You pick up the ball you had been playing with – contrived from plastic wrapped around plastic until it’s round and strong enough to kick around – and throw it inside your yard, next to which you’d been playing. You do not tell your mother where you are going, like she told you to do. At fifteen, you don’t see the need; though you’re new here, it would be hard to get lost. People never get lost in the village.
‘How far?’ you ask him.
‘Mmmh?’
‘How far do we have to go?’
He looks at you like one tentatively examining a stranger. Slight confusion in his eyes, his expression unfurls into a brief sneer, then a smirk, then mirthful, like one who can’t believe what he’s hearing. That stings.
From where you walk – nearing the end of the line of homesteads, towards the sloping landscape, to the small stream Nkawukazi (the one you’ll cross) and up to the other side – it is easy to gauge the distance, but for one who’s not intimate with the land, you do not know. It was a genuine question – why did he do that?
‘Not far,’ he says, finally.
He looks at you again as you walk, this time with a smile, and nudges you playfully with his elbow. ‘Look at you, softie,’ he teases, ‘look at you wondering about that. Ulivila, ne? Lazy, lazy, lazy. So soft. Soft as a wet corn flake. Corn-flakes-and-rice-boy!’

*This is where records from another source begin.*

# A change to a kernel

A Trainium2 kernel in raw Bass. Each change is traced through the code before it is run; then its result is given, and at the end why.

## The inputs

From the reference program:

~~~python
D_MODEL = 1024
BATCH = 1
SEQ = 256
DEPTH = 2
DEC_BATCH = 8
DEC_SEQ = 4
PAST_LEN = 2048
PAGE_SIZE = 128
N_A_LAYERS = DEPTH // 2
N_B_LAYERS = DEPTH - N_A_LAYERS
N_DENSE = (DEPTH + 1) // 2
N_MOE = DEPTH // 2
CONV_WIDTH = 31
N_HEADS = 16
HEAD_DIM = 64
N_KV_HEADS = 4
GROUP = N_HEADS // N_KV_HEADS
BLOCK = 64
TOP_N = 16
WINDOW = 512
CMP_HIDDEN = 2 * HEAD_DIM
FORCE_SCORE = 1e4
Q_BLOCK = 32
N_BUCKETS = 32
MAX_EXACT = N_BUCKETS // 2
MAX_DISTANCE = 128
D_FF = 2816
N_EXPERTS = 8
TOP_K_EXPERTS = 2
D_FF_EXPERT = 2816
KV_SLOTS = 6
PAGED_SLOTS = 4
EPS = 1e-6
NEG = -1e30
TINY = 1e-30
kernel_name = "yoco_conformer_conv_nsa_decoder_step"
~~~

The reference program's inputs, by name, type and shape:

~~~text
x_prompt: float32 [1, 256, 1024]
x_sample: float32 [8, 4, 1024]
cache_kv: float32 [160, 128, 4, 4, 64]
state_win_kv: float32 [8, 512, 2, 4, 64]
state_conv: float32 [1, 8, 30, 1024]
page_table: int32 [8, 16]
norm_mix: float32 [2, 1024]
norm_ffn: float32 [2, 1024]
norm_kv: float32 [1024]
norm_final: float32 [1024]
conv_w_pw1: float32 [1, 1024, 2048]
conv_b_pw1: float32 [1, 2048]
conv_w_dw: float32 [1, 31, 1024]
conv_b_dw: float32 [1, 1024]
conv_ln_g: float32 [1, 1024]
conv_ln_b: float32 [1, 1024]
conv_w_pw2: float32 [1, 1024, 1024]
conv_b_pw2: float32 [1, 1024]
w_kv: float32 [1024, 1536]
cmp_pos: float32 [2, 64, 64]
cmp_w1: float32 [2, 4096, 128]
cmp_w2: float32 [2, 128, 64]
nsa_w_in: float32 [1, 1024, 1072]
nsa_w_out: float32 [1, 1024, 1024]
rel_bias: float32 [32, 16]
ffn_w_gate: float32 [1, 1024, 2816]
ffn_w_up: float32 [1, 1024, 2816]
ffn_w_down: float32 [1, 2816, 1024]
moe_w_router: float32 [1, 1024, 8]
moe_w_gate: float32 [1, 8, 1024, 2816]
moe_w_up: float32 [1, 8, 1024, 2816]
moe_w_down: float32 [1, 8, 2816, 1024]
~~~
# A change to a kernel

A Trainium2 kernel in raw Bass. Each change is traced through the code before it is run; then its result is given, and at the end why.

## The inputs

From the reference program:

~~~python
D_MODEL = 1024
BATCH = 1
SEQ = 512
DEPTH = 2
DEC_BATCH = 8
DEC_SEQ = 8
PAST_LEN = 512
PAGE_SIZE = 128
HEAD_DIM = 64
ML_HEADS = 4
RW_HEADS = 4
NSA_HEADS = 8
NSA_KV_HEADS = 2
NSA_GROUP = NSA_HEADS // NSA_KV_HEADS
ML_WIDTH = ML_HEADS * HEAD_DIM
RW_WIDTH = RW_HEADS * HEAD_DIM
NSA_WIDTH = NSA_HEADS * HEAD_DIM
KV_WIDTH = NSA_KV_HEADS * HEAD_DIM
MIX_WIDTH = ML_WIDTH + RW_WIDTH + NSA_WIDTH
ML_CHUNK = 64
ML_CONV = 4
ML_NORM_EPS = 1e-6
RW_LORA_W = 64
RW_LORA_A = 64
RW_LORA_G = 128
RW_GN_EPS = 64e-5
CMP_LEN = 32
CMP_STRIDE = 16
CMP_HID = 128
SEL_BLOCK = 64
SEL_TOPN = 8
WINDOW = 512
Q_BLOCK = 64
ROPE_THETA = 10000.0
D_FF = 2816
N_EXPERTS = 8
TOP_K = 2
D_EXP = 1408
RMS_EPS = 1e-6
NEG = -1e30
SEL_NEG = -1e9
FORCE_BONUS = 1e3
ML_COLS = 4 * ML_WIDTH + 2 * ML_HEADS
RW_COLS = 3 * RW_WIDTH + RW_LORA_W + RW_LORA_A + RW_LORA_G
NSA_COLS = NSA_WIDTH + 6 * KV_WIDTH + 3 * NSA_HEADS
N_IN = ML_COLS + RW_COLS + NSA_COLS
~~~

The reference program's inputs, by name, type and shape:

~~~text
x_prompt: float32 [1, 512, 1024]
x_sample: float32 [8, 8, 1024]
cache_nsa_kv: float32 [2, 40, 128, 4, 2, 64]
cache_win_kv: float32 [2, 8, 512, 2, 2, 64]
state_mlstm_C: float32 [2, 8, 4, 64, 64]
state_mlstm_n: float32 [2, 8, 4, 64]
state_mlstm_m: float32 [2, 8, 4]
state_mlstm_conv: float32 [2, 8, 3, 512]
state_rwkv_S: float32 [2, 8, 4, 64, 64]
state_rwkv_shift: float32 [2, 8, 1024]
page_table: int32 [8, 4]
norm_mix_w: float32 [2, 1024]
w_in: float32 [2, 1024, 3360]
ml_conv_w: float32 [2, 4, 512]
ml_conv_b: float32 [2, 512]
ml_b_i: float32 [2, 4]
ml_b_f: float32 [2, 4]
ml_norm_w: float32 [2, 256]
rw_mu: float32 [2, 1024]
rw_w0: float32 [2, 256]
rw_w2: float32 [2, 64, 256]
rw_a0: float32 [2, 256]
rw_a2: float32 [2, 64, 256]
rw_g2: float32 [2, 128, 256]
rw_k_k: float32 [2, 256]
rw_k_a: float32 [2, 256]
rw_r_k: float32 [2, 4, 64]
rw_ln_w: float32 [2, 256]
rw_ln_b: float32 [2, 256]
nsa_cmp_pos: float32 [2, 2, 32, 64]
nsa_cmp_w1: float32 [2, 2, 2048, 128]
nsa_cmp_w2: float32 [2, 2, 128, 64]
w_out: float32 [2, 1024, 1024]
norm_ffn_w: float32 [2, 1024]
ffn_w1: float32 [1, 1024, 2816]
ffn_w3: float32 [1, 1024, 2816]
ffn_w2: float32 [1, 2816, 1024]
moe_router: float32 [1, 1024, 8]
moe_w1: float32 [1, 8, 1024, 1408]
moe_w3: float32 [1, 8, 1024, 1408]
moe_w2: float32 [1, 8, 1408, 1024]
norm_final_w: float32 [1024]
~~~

What he means, what they all mean when they refer to you as corn flakes and rice boy, in jest, a tease (or outright slight) is that you had grown up elsewhere, in some town or city until now. A happening not of your choosing, but one that tinges your days, follows you wherever you go and becomes a joke where, in another place, it wouldn’t be. Here anyone who did not grow up in the village is a corn flakes and rice person. There are Jo’burg girls and Kaapstad boys, just like you are an East London Boy.
—
There is a small ravine beyond the little forest. A donga, really, a rift. Neither deep nor shallow. Despite the intermittent spring rains, the clay lining its walls is dry and cracked under the insistent spring sun. A thin, low column of freshwater flows in a gentle gurgle in the middle of it like a spine. Its quietness boasts of a place both of clarity and mystery. On the other side of the little rift, a hundred or so sheep, their heads bent to the ground as if glued to the grass they graze.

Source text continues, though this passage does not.